**Brief**
Go through the listing below and say how many lines include "engine". Give the number by itself.

*** Opening of Data records ***

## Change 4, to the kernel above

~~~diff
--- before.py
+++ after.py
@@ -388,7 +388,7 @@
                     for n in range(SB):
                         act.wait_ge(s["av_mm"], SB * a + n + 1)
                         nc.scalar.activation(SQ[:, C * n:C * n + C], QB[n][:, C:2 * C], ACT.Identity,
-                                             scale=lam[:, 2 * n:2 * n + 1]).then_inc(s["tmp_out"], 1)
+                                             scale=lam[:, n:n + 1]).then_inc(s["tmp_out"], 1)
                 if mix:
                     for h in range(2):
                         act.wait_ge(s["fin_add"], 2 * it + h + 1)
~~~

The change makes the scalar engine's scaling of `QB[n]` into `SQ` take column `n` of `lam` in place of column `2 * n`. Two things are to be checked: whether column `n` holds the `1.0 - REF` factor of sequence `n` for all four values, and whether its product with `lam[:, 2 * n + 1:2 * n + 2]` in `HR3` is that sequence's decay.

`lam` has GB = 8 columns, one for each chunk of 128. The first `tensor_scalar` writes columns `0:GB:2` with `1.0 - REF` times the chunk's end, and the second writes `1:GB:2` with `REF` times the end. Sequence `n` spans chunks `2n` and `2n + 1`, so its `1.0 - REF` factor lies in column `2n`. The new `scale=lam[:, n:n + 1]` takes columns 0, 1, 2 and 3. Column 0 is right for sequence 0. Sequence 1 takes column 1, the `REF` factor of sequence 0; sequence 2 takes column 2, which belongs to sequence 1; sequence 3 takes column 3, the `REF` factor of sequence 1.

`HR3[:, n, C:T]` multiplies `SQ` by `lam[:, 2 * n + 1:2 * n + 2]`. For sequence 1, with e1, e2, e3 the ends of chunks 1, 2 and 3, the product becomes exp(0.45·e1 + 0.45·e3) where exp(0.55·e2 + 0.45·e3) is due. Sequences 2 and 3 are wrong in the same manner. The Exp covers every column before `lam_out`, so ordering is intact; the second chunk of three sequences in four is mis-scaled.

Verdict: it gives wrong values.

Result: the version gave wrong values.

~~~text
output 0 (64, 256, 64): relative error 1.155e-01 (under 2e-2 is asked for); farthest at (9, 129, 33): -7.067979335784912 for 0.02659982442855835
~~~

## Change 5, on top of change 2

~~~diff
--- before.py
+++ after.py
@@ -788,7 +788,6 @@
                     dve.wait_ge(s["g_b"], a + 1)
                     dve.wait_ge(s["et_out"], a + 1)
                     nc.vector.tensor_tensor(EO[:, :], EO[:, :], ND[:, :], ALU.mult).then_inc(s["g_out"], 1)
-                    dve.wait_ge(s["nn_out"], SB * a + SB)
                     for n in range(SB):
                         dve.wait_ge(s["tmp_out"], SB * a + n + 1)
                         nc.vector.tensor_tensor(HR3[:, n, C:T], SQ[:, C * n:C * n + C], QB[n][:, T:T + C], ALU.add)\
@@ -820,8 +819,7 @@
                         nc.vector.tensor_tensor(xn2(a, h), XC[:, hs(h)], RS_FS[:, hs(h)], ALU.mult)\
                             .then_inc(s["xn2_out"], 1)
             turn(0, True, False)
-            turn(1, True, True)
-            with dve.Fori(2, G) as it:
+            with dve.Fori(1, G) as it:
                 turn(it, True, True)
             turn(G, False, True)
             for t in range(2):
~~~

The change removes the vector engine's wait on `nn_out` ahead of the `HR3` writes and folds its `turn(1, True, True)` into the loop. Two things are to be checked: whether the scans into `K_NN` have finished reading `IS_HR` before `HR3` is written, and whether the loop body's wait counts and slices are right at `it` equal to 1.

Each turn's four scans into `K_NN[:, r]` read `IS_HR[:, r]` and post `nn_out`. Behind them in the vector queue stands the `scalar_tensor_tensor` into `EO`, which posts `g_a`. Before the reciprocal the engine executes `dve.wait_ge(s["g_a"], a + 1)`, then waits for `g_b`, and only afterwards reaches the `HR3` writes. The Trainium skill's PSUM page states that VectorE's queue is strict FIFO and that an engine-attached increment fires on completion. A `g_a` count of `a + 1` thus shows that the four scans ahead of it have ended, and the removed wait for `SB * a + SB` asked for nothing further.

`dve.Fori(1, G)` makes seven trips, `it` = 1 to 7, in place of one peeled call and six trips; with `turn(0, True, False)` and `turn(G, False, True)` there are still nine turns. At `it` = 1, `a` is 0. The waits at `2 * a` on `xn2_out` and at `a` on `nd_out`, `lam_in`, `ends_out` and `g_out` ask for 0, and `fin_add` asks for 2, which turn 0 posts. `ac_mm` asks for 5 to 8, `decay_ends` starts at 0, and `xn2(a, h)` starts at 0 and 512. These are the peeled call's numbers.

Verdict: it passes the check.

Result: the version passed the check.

*** Close of Data records ***

**Answer section**
3